O’Rourke also said that he wants to give reparations to the descendants of slaves. In response to the El Paso mass shooting, as well as the one less than 24 hours later in Dayton, Ohio, O’Rourke has proposed a government buyback program for assault weapons, which has garnered backlash. But he doubled down on that in the debate, which was held in Houston, Texas, and where survivors of the shooting sat in the audience. He recounted a heartbreaking anecdote from the shooting, where a young girl bled out because there weren’t enough ambulances to carry all the victims. “Hell yes, we’re going to take your AR-15, your AK-47. We’re not going to allow it to be used against a fellow American anymore,” he said, to applause and cheers.

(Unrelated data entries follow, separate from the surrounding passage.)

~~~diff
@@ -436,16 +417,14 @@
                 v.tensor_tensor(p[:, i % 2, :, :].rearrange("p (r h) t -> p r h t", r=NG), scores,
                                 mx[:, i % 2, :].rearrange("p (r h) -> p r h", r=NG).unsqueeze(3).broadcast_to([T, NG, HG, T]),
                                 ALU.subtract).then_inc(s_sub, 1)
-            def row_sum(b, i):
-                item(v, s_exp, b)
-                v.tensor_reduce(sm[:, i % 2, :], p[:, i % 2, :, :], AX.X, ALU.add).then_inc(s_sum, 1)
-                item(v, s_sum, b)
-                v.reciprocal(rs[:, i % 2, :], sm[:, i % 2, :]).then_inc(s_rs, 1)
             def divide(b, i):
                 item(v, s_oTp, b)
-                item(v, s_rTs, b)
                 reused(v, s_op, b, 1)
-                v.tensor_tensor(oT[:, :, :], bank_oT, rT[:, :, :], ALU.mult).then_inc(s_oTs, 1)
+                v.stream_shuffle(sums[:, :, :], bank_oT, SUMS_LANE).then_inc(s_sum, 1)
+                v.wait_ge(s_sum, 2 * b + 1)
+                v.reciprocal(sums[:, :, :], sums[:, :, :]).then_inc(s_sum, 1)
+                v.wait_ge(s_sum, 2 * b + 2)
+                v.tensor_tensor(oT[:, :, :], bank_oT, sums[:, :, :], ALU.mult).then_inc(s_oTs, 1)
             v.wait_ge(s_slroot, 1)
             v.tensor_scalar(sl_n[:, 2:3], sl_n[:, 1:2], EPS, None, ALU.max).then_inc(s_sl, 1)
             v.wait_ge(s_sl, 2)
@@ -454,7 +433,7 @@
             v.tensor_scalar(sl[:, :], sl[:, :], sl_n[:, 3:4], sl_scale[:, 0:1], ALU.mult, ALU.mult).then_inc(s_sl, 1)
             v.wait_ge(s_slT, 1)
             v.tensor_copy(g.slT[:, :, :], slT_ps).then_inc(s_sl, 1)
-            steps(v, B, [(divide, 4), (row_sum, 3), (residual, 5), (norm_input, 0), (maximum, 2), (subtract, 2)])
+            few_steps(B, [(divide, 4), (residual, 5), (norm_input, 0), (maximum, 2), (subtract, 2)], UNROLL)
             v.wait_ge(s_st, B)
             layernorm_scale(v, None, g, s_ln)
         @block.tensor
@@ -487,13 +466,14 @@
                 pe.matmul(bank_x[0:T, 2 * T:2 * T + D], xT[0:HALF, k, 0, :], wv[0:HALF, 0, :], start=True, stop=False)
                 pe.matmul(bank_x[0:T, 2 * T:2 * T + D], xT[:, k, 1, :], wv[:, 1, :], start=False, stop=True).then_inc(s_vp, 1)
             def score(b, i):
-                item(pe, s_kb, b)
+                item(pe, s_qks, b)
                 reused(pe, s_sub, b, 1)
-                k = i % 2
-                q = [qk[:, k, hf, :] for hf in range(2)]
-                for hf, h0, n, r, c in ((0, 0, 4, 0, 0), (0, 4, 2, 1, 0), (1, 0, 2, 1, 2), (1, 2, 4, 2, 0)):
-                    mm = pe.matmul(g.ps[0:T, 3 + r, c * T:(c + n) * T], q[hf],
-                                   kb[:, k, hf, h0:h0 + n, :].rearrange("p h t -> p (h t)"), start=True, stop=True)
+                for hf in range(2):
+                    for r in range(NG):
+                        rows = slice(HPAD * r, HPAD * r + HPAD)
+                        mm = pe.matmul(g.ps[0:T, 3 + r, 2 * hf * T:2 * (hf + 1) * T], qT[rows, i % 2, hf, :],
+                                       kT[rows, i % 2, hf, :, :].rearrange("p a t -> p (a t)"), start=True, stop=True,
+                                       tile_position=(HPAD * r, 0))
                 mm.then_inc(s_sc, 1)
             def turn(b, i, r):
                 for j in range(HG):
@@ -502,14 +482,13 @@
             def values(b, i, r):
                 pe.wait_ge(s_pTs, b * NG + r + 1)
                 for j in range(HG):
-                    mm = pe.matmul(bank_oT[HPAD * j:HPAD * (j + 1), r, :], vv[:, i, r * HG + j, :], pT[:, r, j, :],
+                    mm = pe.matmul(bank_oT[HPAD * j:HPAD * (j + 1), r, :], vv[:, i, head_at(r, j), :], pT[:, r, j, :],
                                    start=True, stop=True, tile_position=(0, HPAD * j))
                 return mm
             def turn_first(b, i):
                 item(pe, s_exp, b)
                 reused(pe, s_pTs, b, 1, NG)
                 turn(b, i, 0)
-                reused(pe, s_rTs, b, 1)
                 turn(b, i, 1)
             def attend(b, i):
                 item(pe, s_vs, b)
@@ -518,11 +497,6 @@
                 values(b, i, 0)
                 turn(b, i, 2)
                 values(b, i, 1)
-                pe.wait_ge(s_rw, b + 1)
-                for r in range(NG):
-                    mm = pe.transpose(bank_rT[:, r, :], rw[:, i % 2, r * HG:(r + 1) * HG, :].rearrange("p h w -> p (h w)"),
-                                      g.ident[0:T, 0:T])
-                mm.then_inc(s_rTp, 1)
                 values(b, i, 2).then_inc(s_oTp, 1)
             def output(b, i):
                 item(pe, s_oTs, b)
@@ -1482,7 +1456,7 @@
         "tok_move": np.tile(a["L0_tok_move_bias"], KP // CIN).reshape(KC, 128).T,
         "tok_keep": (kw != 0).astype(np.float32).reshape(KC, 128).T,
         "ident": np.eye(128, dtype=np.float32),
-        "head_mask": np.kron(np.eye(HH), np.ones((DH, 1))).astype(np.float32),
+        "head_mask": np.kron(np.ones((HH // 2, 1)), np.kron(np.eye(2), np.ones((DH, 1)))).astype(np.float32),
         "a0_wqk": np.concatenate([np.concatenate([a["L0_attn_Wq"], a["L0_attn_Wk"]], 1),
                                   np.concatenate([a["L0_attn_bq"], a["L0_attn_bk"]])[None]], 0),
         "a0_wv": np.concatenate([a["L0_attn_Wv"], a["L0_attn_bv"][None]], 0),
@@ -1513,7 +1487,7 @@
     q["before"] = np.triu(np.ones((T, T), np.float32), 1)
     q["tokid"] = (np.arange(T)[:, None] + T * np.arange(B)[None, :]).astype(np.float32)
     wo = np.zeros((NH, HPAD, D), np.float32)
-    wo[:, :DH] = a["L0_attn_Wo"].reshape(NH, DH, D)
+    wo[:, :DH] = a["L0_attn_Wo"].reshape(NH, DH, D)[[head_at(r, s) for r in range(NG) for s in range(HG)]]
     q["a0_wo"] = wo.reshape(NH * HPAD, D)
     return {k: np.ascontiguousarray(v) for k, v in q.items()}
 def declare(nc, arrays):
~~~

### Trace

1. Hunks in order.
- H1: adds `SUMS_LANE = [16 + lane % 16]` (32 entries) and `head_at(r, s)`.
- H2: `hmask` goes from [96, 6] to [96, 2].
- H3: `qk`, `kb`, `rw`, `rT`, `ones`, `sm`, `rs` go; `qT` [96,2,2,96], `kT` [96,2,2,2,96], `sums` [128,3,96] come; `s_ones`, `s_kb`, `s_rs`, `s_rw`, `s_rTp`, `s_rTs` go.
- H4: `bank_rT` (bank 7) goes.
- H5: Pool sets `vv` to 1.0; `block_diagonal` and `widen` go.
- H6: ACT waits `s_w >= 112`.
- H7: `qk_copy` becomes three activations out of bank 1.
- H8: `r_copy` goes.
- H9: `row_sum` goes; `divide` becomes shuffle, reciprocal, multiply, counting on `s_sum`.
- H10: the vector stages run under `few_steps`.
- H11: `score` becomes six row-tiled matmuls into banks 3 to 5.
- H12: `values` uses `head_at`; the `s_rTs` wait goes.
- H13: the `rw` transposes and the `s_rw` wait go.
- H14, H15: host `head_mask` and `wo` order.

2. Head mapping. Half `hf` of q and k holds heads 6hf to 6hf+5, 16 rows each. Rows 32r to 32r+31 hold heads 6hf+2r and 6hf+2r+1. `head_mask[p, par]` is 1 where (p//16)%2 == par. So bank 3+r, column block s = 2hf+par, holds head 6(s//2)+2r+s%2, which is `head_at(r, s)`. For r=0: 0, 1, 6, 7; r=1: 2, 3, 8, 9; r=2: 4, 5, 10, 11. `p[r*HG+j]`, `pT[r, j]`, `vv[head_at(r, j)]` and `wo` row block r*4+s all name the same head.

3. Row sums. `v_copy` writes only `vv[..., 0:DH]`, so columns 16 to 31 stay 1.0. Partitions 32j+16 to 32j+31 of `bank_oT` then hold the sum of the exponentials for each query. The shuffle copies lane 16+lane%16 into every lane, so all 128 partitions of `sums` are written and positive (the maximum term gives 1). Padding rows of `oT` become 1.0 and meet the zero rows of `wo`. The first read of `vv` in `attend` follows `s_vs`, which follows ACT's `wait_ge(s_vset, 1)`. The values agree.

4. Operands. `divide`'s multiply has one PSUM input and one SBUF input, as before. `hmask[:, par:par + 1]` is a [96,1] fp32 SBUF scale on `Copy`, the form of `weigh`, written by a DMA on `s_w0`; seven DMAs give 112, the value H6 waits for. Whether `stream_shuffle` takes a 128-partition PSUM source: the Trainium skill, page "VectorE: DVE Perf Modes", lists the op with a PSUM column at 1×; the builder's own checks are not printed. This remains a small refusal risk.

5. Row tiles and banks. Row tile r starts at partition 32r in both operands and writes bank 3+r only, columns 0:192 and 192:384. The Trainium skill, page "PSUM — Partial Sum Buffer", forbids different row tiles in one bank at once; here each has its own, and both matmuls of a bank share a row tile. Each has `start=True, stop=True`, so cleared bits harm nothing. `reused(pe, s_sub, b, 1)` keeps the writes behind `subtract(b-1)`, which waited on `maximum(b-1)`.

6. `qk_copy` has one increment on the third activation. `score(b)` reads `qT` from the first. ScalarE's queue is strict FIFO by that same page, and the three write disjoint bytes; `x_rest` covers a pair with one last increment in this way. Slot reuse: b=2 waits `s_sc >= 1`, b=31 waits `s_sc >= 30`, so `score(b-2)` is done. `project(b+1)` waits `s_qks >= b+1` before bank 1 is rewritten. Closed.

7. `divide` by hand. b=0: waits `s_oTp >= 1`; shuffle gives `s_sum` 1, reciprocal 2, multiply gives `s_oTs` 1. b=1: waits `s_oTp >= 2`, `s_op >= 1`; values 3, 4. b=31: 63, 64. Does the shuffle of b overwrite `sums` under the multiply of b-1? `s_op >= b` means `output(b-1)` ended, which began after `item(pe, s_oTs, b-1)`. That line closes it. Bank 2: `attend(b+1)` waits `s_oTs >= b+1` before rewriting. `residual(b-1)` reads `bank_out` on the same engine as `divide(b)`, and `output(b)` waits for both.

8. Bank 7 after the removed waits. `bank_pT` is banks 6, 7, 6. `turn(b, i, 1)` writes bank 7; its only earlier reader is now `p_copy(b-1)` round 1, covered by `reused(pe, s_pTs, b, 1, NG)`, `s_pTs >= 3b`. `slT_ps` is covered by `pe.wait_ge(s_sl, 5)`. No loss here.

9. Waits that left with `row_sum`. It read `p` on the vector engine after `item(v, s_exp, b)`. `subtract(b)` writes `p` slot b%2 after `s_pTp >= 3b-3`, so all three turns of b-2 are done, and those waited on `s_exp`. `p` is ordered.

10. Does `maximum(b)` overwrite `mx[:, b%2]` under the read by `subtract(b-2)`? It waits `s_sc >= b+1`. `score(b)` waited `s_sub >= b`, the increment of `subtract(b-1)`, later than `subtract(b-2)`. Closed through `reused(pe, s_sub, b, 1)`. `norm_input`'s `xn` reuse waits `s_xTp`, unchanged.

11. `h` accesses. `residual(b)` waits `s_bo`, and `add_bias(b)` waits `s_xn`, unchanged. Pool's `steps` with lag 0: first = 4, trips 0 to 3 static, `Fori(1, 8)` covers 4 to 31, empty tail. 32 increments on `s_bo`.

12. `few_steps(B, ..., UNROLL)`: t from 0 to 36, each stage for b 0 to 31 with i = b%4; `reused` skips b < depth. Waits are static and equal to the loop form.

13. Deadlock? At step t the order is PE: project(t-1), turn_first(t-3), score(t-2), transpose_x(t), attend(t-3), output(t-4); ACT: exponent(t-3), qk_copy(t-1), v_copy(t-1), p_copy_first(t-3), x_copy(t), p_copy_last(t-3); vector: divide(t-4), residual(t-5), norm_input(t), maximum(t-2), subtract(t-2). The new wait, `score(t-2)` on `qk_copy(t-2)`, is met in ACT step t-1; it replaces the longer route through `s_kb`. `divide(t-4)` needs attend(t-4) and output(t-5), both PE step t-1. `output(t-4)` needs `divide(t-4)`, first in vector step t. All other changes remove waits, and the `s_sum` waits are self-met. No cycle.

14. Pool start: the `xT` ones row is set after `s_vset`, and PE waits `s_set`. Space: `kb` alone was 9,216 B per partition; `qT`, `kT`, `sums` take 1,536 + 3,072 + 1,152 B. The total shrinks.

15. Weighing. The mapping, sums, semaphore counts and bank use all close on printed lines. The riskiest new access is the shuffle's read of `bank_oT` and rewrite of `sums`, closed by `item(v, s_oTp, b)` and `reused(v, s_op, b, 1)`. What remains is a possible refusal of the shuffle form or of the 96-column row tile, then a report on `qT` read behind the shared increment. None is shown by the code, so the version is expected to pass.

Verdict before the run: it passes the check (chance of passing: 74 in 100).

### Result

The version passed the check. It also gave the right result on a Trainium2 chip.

His fellow candidates echoed his call for gun control and a potential assault weapon ban, as well as his assertion that Trump’s anti-immigrant rhetoric and actions inspired the shooter in El Paso. “He didn’t pull the trigger, but he’s certainly tweeting out the ammunition,” Senator Kamala Harris said.
This isn’t the first time that O’Rourke has called Trump a white supremacist. He said it in an interview with MSNBC in El Paso, shortly before the president was scheduled to arrive after the shooting. ““He’s also made that very clear [that he is a white supremacist],” O’Rourke said when asked. “He’s dehumanized or sought to dehumanize those who do not look like or pray like the majority here in this country. He asserted that racist rhetoric inspired acts of violence against minorities across the country, like the shooting at the Tree of Life Synagogue in Pittsburgh, and condemned him for laughing at a rally when a supporter yelled “shoot them!” in reference to immigrants.
“He says, ‘That’s okay with me,’” O’Rourke said. “He’s not the source of racism in this country. This country has been racist as long as it’s been a country, but he’s certainly fanning the flames. He’s certainly making violence like this more possible and more real.”